Stored items:
"""
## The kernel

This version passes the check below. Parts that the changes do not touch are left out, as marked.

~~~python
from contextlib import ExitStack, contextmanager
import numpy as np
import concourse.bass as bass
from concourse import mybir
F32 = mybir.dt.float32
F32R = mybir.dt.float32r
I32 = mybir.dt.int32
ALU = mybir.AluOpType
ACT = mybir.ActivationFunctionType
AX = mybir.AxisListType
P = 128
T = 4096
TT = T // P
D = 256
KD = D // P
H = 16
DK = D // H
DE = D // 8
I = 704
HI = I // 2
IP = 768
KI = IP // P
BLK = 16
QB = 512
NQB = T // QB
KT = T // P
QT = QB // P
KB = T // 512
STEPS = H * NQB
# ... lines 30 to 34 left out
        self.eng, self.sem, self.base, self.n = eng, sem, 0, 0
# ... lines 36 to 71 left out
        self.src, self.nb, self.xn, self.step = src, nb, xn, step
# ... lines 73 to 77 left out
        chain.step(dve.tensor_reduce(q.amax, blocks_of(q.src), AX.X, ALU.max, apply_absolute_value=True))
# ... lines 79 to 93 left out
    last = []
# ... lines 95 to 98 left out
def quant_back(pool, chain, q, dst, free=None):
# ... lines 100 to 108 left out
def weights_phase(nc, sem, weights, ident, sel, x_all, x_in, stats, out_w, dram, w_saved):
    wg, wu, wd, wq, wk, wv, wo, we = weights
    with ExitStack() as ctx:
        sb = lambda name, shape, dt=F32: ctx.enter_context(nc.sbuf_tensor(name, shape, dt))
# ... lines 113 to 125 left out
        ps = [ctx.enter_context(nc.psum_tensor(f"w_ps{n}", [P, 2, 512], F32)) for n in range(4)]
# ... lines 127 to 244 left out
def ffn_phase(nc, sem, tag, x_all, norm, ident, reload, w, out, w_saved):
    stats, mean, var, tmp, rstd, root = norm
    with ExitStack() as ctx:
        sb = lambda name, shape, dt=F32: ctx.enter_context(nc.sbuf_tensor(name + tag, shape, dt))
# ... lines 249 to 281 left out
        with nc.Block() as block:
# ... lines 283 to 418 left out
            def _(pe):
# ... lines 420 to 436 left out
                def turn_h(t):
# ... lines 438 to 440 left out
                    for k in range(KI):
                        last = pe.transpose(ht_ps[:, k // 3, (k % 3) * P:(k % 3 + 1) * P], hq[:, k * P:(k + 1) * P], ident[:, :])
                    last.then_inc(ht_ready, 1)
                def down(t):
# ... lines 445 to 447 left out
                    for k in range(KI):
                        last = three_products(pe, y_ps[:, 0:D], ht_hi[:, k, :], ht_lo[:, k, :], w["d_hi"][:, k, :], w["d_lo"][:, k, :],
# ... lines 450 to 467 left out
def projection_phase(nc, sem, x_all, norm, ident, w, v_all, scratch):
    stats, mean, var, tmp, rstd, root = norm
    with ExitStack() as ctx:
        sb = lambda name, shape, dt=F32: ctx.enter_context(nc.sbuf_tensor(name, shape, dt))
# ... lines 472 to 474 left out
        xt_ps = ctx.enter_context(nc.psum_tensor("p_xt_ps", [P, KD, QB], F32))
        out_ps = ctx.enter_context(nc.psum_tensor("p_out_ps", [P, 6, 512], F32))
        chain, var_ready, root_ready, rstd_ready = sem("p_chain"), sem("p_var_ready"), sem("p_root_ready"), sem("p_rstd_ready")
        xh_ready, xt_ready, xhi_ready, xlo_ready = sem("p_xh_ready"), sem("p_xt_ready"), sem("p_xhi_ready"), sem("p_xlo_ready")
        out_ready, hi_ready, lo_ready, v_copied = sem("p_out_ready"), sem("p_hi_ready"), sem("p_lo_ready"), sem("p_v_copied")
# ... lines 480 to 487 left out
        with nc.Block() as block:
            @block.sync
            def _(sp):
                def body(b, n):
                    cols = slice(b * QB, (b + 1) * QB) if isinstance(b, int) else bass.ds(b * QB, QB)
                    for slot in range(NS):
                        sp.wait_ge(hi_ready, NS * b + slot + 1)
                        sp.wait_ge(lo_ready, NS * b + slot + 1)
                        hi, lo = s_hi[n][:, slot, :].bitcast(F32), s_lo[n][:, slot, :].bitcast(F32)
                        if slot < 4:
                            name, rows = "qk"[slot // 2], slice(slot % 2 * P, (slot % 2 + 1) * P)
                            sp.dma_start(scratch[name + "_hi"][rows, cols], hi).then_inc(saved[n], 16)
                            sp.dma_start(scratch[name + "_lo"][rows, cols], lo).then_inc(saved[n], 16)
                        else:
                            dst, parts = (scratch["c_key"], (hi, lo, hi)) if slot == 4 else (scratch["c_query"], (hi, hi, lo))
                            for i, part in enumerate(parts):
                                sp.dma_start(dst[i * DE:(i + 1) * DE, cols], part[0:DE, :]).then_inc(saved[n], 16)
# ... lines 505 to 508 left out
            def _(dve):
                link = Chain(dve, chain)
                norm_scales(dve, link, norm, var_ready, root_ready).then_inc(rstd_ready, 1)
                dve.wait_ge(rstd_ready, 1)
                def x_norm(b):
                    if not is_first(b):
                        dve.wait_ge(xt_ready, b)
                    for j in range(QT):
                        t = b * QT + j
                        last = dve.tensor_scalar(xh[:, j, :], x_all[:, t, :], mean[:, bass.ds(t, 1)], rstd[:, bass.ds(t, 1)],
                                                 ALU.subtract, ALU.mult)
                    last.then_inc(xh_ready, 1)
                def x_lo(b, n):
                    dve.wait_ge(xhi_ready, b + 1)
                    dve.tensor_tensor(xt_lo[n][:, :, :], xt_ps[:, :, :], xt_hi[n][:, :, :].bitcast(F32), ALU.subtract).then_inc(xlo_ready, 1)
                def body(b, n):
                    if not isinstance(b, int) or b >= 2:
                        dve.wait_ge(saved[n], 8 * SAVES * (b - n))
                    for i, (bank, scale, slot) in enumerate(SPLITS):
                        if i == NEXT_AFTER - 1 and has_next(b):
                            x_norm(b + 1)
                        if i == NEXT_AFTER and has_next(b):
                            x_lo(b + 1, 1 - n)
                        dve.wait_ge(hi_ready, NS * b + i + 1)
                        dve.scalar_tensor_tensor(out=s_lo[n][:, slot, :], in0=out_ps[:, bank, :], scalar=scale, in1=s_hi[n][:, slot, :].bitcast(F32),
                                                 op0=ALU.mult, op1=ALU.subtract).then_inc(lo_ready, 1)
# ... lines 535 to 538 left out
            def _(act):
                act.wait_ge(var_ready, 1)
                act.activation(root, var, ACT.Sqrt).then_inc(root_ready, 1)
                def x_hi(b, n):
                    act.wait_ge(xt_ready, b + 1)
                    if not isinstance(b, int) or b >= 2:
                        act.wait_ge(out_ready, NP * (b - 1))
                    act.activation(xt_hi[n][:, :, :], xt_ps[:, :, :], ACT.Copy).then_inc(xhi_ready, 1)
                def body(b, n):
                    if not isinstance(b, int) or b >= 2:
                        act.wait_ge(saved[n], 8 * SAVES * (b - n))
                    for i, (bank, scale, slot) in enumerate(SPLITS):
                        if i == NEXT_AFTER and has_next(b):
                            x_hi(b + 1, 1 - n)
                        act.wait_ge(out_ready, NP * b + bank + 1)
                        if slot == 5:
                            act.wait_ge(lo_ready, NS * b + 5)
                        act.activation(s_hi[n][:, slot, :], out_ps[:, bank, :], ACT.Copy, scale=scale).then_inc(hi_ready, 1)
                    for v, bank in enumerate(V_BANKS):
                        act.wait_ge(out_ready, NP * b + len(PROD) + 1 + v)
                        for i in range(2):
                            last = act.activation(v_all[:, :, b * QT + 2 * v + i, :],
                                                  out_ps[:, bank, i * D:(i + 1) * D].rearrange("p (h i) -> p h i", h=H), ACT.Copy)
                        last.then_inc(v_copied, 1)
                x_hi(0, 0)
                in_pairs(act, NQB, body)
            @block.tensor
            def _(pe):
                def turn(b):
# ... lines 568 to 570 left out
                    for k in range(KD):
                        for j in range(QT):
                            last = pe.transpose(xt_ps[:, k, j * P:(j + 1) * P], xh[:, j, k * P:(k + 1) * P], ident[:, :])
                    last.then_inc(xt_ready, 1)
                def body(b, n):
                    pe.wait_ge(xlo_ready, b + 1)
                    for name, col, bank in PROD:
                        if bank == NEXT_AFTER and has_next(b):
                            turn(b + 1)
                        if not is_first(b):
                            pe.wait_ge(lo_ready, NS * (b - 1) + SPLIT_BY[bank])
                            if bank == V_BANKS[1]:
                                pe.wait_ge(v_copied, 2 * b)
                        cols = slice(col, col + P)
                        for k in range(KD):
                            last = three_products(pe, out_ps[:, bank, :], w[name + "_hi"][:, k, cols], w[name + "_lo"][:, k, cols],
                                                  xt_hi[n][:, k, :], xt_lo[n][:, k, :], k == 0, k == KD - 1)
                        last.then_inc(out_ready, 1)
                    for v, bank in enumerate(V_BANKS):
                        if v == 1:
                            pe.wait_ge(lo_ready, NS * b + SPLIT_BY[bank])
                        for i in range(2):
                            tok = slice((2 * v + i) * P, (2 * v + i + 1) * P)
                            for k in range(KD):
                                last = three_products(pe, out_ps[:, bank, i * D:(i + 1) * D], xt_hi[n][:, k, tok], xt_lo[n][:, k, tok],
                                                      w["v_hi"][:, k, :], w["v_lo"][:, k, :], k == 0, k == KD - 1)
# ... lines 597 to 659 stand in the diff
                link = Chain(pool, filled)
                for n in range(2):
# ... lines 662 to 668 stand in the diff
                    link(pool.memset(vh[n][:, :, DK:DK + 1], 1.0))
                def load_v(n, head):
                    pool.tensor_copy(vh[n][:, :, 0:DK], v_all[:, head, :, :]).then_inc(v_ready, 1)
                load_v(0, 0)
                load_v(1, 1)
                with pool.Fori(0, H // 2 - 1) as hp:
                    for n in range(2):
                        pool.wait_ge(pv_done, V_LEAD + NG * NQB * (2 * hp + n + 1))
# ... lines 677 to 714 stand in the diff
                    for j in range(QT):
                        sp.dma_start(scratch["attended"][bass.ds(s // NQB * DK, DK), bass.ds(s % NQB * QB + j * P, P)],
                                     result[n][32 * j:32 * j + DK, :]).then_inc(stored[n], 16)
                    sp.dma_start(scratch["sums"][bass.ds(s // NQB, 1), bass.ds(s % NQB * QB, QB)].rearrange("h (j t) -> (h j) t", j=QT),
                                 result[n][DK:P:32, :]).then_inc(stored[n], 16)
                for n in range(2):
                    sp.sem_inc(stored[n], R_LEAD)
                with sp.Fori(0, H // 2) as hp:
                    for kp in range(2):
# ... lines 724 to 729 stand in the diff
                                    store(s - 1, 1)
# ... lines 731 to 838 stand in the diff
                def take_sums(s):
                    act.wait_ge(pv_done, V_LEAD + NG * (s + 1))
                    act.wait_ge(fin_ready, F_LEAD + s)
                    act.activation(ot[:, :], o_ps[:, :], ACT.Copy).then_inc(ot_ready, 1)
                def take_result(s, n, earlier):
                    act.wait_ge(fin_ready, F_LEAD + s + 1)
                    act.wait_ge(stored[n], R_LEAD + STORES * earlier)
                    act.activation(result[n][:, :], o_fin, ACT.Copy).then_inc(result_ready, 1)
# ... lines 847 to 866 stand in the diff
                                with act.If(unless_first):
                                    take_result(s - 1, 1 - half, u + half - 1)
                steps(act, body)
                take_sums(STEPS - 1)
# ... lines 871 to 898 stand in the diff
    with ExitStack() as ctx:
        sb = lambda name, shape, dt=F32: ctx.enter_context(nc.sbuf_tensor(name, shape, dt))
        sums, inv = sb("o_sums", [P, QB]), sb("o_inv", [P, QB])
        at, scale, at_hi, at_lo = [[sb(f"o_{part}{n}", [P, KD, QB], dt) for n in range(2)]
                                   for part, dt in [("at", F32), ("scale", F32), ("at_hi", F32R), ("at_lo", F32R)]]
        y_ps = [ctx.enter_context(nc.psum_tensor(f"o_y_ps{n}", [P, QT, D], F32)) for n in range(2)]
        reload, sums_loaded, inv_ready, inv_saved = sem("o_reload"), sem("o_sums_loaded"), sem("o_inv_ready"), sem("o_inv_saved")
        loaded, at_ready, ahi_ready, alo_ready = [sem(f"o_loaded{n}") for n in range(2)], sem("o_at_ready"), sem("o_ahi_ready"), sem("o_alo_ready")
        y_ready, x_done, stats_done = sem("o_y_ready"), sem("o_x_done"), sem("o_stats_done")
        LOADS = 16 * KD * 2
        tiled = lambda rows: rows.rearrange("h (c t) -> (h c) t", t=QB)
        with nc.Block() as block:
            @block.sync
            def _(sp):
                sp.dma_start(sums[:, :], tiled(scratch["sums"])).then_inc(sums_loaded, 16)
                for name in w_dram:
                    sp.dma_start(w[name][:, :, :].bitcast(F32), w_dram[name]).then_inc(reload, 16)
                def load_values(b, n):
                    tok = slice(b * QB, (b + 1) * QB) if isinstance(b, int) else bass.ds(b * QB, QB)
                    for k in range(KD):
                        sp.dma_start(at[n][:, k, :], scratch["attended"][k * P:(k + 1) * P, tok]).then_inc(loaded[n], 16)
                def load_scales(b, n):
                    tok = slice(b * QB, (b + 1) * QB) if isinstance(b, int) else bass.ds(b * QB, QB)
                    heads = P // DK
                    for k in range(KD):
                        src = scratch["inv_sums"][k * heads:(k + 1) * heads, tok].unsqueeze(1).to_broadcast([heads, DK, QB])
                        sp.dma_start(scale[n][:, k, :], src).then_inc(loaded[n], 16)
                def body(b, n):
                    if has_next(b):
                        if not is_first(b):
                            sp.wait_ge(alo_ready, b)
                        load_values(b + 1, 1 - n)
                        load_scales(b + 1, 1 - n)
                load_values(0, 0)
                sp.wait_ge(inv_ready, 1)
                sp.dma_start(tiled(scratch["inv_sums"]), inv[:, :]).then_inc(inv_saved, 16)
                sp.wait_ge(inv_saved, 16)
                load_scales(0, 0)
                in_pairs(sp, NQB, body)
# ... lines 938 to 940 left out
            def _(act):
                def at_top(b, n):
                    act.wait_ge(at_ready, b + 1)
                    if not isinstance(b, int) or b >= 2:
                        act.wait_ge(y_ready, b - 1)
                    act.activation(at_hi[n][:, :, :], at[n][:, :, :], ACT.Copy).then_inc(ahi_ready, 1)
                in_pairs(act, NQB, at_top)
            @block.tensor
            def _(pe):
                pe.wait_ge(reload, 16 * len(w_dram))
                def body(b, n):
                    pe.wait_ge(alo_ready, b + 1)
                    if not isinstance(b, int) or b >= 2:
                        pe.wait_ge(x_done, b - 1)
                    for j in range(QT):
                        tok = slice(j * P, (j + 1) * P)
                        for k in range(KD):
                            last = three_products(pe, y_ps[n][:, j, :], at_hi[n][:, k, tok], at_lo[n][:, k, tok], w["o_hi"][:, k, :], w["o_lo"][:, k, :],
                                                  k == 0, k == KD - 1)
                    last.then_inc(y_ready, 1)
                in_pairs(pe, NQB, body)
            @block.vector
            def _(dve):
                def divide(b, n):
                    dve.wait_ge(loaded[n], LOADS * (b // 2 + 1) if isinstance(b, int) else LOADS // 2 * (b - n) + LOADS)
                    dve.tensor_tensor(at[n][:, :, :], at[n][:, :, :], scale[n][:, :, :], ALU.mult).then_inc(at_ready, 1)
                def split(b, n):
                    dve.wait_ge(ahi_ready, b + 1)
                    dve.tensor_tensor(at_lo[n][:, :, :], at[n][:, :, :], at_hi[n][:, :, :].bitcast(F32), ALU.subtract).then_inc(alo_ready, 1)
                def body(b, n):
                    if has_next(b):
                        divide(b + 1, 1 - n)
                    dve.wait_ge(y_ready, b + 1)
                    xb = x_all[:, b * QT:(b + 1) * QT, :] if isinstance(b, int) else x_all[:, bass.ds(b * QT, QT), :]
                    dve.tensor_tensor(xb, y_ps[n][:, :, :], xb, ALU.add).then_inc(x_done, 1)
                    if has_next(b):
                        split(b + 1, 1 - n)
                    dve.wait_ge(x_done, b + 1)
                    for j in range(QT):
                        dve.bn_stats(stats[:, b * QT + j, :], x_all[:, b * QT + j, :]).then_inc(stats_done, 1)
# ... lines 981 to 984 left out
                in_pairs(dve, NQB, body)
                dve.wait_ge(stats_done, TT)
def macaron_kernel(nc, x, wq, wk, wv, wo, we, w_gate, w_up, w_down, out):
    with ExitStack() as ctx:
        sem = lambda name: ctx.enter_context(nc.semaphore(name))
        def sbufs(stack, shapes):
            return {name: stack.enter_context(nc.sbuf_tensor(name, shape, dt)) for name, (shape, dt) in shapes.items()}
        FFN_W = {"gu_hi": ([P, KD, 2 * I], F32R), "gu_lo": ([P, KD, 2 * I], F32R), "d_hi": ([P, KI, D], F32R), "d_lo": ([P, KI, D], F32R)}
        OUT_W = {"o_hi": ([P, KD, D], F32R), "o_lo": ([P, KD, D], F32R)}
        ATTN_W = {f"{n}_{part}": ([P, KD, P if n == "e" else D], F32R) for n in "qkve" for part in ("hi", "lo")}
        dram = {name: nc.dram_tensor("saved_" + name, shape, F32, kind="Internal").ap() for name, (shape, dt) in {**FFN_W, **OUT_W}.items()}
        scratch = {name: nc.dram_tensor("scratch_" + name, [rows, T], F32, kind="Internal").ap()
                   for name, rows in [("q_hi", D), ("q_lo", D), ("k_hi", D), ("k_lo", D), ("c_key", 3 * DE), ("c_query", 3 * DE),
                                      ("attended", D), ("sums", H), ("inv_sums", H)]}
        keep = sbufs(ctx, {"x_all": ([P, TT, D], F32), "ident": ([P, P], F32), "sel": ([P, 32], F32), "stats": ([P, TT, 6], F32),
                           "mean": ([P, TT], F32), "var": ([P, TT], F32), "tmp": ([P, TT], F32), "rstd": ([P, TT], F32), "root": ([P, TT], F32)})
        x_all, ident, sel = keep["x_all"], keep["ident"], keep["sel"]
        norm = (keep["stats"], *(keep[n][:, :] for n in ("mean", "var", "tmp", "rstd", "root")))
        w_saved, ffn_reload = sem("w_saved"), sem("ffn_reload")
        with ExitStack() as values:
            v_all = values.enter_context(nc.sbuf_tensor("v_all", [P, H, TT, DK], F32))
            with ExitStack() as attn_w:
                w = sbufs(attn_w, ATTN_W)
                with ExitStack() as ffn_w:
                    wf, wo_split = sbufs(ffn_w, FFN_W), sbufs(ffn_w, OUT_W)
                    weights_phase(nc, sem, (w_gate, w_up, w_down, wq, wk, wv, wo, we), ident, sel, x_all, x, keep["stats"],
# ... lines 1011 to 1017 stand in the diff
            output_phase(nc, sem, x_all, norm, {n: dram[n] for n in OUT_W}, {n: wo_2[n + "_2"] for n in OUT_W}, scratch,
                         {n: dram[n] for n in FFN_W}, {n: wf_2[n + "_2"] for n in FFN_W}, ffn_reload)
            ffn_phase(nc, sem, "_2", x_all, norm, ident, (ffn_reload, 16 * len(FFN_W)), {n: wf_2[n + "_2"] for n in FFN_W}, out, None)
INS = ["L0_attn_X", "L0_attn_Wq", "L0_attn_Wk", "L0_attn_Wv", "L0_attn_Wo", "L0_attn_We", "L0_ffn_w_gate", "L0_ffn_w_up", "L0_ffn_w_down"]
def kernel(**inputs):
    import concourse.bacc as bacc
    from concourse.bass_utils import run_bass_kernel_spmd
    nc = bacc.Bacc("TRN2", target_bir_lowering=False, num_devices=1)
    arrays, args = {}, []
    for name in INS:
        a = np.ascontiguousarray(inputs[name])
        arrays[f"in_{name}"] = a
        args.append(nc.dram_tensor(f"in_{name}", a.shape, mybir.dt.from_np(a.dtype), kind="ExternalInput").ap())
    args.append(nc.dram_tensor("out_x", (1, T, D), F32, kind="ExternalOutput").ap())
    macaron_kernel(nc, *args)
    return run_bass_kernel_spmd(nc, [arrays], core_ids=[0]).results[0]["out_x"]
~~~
"""
(Problem details):
Take the lines above from the one containing "xt_ps[:, :, :], ACT.Copy).then_inc(xhi_ready, 1)" down to the one containing "x_hi(b + 1, 1", and transcribe them exactly, both ends included.

(Response to the exercise):
                    act.activation(xt_hi[n][:, :, :], xt_ps[:, :, :], ACT.Copy).then_inc(xhi_ready, 1)
                def body(b, n):
                    if not isinstance(b, int) or b >= 2:
                        act.wait_ge(saved[n], 8 * SAVES * (b - n))
                    for i, (bank, scale, slot) in enumerate(SPLITS):
                        if i == NEXT_AFTER and has_next(b):
                            x_hi(b + 1, 1 - n)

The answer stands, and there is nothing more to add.